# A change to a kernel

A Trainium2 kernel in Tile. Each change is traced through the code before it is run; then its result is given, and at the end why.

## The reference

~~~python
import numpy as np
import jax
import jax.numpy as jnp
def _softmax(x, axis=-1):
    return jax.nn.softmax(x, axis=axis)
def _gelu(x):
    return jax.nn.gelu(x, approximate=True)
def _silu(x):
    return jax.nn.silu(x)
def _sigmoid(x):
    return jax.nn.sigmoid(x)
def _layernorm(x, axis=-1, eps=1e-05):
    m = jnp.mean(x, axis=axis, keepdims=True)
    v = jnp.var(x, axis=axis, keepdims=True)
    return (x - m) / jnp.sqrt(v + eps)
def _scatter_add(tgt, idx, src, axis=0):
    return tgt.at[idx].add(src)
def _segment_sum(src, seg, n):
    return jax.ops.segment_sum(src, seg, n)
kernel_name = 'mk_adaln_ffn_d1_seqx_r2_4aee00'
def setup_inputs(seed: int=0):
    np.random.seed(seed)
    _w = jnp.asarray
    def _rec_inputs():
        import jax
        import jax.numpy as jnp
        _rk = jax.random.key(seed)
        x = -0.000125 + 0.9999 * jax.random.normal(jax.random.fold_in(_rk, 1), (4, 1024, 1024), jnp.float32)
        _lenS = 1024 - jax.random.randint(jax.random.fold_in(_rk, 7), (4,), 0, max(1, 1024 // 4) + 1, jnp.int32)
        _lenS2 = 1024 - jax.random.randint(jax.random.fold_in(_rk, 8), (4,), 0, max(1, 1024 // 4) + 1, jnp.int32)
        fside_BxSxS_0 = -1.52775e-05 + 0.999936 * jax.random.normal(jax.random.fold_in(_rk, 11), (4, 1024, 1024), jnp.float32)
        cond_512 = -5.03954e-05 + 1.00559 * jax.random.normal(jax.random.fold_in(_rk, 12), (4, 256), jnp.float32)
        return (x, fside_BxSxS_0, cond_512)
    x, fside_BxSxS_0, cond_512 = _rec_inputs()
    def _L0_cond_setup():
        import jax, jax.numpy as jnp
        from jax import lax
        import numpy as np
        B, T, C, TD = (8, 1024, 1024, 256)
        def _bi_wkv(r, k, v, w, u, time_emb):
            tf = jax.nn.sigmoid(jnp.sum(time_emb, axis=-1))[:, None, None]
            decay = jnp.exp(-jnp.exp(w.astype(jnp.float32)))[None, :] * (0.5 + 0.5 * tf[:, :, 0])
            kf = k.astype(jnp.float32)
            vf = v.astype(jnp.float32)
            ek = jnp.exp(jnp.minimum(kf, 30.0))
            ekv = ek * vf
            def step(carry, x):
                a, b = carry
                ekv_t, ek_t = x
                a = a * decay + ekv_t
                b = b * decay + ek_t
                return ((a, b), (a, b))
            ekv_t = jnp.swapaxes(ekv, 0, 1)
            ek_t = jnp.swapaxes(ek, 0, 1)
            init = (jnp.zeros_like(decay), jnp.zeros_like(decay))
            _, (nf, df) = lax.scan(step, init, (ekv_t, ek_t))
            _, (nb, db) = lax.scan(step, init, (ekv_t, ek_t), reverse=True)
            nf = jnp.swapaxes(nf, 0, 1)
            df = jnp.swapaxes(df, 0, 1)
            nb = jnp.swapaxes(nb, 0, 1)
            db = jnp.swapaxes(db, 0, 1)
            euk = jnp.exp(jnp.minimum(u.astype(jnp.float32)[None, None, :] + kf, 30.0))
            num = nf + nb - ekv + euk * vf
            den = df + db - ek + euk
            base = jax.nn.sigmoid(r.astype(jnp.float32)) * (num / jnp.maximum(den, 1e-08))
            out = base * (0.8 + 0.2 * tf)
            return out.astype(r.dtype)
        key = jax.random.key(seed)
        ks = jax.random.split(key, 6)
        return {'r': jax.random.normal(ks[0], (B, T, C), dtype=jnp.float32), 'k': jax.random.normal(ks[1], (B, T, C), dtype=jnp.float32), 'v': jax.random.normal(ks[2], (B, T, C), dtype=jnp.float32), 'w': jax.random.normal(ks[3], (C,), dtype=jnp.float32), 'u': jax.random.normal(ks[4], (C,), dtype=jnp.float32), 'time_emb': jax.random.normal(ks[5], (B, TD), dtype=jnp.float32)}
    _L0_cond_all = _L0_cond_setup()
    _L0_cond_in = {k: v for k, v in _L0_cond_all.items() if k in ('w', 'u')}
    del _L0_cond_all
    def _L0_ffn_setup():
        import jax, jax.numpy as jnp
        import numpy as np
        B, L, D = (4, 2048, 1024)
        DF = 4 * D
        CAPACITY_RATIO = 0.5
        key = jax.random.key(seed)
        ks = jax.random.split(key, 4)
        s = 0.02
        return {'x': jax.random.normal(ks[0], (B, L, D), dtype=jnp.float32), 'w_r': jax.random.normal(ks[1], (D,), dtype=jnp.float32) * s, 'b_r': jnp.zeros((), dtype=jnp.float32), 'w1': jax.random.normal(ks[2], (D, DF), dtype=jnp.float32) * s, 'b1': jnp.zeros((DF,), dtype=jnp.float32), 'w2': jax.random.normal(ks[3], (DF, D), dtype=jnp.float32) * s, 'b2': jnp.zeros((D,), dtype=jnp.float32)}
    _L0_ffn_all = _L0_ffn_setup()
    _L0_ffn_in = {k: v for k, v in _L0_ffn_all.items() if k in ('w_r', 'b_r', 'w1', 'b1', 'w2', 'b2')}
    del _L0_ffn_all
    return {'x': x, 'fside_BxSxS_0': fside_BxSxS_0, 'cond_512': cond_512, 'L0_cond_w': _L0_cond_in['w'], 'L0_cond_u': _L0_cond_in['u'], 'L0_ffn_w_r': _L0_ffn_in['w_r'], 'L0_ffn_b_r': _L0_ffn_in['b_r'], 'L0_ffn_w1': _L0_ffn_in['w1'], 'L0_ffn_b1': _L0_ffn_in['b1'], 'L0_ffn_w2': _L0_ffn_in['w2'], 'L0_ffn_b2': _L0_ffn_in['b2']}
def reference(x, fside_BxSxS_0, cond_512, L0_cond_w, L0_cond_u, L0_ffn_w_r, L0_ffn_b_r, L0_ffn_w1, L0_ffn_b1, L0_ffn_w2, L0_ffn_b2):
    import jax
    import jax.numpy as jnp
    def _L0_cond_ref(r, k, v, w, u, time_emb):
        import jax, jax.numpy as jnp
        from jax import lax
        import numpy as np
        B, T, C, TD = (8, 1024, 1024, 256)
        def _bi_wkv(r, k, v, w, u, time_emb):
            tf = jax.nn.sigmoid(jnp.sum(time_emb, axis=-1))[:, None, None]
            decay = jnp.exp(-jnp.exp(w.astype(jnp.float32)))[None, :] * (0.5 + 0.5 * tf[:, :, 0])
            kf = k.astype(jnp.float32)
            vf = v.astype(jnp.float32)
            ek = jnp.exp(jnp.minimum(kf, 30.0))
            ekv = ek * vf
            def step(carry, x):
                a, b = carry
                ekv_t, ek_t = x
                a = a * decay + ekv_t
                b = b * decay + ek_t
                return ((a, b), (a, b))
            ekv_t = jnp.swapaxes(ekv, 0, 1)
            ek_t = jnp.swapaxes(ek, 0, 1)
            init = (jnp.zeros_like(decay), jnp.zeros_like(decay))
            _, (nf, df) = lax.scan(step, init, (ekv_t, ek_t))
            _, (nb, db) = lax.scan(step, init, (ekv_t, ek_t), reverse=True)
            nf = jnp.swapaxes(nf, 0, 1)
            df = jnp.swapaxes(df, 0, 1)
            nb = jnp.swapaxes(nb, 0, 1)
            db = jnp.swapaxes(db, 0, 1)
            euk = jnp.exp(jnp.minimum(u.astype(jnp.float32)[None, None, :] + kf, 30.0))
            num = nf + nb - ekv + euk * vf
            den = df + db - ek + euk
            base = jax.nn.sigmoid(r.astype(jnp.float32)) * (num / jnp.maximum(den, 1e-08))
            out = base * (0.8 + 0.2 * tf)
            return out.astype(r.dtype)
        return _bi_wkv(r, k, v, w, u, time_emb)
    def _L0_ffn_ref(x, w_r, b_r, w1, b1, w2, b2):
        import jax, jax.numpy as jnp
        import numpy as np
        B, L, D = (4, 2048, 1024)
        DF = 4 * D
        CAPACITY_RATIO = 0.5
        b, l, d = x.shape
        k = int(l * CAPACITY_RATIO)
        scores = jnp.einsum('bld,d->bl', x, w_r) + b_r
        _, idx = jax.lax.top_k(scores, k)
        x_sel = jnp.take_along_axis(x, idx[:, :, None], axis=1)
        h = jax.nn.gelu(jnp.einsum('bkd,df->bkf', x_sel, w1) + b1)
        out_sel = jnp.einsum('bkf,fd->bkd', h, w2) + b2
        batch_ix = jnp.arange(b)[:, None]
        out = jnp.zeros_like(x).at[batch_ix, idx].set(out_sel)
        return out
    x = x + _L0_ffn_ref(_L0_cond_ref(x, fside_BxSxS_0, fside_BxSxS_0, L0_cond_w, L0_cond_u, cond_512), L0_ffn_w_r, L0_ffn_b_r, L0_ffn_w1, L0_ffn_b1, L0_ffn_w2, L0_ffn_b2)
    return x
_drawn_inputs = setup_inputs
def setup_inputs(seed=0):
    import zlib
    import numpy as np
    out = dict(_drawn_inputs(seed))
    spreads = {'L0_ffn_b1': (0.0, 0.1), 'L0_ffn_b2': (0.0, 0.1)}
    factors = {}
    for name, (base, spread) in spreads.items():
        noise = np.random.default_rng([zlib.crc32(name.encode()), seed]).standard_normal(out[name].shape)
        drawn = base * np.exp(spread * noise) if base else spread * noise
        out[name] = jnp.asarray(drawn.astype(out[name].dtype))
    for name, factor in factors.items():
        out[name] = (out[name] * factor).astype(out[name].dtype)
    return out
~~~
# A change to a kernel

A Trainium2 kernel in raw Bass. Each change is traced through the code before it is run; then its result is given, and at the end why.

● TASK OBJECTIVE: Go through the data and return each line where the word "shape" appears.

● SOLUTION:
        b, l, d = x.shape
        noise = np.random.default_rng([zlib.crc32(name.encode()), seed]).standard_normal(out[name].shape)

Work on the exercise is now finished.